Lunch: brought to you by the denaturing power of Lemon!
- Tuna and Beans
- Linguine with Lemon, Garlic and Thyme Mushrooms
Both of these recipes were firmly in my ‘not so sure about these’ category, and so it might seem odd that I cooked them so soon in the year, or indeed when we had friends coming for lunch. Their crime was, in both cases, containing an ingredient about which I am firmly sceptical- or downright negative.
In the case of the Tuna and Beans, this was the red onion. I am not a fan of raw red onion. In a restaurant I will sit and pick out slivers of red onion from salads in what I am sure is a most irritating fashion. However I decided to press on with the dish because a) I liked the general premise of beans and tuna fish, very Italian, and b) the onions had to steep in lemon juice for some time and that can make raw onion edible (think of the ones you put on poppadoms).
Whilst eating it, I enjoyed the salad. Dougal wasn’t a fan; the borlotti beans fell into his category of beans which don’t seem properly cooked (too firm with tough skins). Unfortunately, the onion was simply too raw. I spent the rest of the day burping horrendously and complaining of indigestion. So I think we’ll give that one a miss in future (unless I’m asked to do a salad for a barbeque, because I do think this is a salad other people would enjoy).

I was sceptical about the pasta because it calls for mushrooms but then does not cook them. Raw mushrooms are in fact used by the CIA as an implement of torture. They are just wrong, wrong, wrong. However, I went along with it, partly because Helen at AOYP (fellow challenge-ee) has made it and enthused, and because I reasoned that if I sliced my mushrooms very finely perhaps the heat from the pasta really would cook them adequately.
What I hadn’t reckoned on was the power of the lemon juice over the mushrooms. The finely sliced mushrooms got a wee bath in some lemon juice and olive oil and hot damn if that lemon juice didn’t ‘cook’ the mushrooms nicely. Nigella suggests that the mushrooms in their juice might make a nice salad and I’m inclined to agree.

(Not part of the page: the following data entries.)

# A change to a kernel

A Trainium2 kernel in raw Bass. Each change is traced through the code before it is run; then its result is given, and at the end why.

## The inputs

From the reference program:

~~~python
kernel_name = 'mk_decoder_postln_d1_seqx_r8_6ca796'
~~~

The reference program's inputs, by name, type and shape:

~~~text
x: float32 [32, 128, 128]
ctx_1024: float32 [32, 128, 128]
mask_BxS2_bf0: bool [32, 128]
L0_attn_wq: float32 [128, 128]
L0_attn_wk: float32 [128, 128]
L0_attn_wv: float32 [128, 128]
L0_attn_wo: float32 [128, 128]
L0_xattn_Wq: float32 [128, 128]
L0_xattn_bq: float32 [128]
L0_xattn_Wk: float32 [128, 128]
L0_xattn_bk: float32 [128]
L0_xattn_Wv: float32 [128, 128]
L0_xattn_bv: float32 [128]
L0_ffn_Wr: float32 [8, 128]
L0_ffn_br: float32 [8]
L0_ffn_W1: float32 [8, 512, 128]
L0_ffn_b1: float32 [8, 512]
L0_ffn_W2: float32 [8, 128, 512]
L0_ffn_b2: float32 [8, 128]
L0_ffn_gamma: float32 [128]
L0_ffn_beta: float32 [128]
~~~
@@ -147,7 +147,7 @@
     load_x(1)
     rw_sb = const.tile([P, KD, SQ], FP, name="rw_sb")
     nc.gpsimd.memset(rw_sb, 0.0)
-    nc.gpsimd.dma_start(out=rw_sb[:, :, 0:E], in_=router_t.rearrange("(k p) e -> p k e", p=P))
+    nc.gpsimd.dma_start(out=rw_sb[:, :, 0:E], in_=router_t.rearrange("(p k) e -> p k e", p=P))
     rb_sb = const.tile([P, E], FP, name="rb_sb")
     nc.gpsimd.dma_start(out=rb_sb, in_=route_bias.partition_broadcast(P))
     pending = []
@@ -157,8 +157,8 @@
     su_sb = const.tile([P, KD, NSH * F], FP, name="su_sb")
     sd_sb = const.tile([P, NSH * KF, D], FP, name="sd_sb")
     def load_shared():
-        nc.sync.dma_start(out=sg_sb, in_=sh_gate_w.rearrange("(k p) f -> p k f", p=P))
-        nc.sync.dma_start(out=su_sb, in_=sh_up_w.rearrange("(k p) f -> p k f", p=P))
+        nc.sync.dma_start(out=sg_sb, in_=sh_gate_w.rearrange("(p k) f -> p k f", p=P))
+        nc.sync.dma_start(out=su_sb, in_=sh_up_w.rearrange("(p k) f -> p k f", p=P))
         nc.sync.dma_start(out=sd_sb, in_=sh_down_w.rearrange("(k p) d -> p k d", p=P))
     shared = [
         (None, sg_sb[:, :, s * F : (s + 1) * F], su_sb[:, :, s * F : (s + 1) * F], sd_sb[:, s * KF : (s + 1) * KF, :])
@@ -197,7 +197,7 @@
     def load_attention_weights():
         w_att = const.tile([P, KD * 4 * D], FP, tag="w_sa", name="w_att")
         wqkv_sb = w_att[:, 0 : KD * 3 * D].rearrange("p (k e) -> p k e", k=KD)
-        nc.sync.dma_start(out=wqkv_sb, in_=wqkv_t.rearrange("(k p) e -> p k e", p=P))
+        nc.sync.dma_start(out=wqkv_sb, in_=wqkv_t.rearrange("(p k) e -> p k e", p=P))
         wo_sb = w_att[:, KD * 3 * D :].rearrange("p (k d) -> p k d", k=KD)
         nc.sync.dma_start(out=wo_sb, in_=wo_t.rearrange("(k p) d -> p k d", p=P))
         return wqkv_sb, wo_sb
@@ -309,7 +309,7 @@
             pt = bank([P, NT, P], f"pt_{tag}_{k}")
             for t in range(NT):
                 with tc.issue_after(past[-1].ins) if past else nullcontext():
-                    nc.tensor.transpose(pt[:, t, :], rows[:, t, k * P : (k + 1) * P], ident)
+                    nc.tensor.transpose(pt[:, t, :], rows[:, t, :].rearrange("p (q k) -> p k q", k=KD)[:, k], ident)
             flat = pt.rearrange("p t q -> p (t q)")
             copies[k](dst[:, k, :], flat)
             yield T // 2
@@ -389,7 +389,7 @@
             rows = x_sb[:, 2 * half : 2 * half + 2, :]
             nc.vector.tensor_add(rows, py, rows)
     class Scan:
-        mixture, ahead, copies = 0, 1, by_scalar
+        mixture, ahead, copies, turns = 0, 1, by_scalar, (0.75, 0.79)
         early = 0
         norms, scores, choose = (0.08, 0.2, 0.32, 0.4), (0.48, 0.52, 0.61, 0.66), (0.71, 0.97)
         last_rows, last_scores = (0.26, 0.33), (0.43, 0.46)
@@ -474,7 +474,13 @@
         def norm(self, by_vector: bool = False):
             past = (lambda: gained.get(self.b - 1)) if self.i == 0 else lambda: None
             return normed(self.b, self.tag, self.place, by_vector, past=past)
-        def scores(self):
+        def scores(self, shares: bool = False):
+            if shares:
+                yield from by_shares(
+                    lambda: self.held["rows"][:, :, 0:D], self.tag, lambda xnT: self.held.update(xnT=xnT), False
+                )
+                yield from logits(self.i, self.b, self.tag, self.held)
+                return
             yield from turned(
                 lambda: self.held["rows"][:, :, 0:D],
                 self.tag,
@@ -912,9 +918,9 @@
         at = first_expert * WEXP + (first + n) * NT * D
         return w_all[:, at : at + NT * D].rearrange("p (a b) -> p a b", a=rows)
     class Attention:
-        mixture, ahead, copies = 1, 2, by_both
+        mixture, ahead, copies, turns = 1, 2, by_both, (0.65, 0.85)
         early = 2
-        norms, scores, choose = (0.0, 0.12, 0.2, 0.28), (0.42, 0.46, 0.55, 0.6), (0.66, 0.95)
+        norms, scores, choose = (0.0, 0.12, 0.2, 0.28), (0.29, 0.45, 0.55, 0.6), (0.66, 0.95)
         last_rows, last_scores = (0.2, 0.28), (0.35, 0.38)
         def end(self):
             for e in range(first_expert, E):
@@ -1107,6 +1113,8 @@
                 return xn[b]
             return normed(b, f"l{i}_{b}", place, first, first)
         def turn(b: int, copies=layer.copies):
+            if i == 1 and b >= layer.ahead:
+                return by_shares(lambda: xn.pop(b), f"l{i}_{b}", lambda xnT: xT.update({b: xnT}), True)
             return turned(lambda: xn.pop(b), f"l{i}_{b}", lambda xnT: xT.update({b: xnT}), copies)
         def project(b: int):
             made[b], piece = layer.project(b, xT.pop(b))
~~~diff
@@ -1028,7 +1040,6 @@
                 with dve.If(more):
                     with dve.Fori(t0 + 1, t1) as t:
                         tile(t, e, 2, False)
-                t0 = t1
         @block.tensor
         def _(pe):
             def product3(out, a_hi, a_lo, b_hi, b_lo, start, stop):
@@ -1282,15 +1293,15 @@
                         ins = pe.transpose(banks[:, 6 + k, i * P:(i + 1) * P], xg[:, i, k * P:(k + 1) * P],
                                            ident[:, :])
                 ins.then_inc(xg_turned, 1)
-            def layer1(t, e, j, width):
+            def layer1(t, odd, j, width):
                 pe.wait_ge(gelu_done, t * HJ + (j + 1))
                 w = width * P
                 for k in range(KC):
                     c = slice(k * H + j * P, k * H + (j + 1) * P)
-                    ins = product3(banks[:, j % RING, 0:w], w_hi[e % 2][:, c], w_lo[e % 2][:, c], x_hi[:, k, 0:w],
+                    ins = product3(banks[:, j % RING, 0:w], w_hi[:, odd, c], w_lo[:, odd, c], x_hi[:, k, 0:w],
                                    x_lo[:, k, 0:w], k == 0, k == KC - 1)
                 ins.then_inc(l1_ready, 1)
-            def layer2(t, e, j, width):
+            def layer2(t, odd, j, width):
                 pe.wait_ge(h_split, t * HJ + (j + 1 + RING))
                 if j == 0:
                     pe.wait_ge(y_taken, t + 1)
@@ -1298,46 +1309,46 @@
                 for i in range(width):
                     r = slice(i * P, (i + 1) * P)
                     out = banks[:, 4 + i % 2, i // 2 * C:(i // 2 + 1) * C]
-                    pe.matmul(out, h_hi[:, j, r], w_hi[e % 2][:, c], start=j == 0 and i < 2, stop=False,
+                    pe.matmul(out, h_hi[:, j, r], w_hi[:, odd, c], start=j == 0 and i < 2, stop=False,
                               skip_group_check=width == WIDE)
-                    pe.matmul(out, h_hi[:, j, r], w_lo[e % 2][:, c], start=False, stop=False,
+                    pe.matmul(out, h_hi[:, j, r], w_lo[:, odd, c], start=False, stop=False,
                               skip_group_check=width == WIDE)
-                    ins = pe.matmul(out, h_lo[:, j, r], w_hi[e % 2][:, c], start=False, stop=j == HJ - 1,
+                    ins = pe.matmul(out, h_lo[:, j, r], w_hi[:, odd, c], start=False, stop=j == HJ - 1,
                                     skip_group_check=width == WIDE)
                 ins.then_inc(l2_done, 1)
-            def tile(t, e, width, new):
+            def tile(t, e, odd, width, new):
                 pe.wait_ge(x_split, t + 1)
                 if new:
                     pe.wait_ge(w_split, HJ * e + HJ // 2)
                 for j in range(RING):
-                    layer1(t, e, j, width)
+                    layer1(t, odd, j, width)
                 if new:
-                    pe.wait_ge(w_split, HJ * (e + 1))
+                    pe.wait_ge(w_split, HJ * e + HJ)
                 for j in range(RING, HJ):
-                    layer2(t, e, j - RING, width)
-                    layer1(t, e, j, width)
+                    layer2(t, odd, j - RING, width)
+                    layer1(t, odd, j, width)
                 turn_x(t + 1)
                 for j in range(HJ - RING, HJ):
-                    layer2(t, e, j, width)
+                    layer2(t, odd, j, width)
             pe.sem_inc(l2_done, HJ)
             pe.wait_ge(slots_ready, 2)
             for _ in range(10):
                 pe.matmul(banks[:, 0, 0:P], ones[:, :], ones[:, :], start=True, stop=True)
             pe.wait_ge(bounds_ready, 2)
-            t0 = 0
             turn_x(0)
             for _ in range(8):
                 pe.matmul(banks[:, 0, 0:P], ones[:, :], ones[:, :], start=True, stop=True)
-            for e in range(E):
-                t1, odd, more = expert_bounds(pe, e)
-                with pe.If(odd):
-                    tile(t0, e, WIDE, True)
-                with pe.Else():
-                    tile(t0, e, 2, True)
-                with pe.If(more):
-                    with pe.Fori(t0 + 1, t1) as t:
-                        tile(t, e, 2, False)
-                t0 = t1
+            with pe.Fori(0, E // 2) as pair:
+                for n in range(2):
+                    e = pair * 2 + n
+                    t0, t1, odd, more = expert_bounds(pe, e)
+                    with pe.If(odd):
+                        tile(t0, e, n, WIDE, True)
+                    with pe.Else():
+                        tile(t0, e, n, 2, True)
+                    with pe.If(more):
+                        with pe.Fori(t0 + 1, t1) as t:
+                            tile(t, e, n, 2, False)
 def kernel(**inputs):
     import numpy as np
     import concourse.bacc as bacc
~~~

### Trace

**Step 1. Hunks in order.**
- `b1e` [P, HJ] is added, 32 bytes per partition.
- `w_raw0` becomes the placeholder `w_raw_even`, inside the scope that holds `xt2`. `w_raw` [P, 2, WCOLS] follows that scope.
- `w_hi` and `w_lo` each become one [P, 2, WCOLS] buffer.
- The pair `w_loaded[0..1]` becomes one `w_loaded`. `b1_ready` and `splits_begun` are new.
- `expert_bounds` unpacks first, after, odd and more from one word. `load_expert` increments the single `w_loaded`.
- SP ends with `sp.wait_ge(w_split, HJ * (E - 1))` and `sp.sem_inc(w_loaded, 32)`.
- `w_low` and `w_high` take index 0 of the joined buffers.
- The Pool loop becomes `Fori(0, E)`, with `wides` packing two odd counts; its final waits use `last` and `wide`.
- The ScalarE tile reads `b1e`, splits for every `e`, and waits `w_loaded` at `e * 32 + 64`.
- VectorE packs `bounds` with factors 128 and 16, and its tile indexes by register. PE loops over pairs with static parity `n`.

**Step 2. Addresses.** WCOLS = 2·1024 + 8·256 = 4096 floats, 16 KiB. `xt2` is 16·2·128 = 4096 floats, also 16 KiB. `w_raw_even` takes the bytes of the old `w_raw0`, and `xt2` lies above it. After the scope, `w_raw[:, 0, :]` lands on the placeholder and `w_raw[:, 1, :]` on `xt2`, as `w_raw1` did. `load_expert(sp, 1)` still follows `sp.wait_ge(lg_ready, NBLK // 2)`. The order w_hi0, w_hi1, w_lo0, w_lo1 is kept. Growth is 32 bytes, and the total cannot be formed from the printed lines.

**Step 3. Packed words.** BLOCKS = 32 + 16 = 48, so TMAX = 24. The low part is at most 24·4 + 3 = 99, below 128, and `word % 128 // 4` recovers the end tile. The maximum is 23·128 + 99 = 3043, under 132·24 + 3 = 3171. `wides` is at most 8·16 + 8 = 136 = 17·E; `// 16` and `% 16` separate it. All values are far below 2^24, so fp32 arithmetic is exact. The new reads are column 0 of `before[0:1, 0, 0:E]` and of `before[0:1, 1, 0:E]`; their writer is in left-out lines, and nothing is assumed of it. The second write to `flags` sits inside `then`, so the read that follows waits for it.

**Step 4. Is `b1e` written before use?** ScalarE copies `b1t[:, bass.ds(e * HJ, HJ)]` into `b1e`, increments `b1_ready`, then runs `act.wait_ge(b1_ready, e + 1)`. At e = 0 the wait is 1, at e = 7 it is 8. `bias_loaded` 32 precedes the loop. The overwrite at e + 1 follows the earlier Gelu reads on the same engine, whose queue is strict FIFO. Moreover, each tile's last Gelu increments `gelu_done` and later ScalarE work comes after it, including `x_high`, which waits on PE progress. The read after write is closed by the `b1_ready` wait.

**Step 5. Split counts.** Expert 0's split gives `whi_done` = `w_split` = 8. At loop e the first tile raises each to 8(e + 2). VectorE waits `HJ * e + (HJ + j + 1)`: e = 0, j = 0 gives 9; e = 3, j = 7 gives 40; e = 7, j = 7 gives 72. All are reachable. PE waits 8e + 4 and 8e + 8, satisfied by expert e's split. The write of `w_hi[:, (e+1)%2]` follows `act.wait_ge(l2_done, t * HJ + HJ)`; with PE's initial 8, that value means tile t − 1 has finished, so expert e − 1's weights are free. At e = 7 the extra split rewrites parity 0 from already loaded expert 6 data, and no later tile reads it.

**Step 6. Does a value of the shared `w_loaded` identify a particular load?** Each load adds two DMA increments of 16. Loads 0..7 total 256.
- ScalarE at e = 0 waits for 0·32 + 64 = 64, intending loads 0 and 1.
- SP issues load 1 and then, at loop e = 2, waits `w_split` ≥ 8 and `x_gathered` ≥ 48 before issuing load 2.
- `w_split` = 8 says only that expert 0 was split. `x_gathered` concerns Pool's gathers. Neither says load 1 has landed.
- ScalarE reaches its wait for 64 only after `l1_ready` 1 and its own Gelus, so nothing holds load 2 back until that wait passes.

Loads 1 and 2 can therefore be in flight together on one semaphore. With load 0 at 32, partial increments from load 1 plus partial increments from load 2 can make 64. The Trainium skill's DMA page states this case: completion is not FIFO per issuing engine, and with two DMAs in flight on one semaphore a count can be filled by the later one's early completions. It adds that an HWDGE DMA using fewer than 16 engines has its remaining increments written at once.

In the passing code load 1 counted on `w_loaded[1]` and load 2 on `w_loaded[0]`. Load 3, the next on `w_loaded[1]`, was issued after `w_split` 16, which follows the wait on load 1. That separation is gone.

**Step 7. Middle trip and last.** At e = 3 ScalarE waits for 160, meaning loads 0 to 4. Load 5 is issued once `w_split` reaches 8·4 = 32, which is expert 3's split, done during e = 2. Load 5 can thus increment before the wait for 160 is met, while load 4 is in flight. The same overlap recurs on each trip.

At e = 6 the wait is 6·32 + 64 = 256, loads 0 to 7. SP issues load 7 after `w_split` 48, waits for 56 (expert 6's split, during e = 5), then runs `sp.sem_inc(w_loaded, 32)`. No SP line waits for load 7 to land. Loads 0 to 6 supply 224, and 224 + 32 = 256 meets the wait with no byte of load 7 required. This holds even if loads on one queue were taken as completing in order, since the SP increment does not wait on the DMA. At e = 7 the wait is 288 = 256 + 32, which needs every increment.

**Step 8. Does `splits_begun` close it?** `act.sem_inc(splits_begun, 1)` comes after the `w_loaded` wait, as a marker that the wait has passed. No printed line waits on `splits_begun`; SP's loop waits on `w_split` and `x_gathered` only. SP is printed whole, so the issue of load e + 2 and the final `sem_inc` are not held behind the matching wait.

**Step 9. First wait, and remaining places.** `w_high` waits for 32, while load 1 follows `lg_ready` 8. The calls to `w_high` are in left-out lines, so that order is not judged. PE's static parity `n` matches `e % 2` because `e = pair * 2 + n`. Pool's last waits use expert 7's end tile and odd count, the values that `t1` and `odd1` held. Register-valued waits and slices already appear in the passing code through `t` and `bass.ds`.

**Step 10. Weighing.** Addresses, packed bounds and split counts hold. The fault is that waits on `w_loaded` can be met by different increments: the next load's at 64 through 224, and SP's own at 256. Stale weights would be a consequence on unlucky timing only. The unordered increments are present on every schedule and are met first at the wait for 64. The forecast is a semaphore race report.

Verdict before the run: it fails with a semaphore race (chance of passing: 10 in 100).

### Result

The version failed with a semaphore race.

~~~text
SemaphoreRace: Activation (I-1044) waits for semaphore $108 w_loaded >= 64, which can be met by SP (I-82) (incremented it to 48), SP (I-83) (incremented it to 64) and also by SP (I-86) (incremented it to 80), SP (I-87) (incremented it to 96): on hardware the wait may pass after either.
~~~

I do wish though that I had had fully faithful ingredients for this. Despite the lunch date being planned a fortnight in advance I didn’t get round to planning the meal till the morning and so shopping was done locally. I would have liked to have had proper linguine (I find the shape very satisfying to eat) rather than spaghetti, and whilst Nigella says not having Chestnut Mushrooms is not an excuse to not make this dish, I’m annoyed I didn’t. Without cooking, button mushrooms are somewhat insipid in colour. Chestnut mushrooms would have made this dish generally more appealing on the eye. Nevertheless, a surprise hit.

You can see some of Dougal’s yummy little rolls (from Feast by Nigella Lawson) by the side.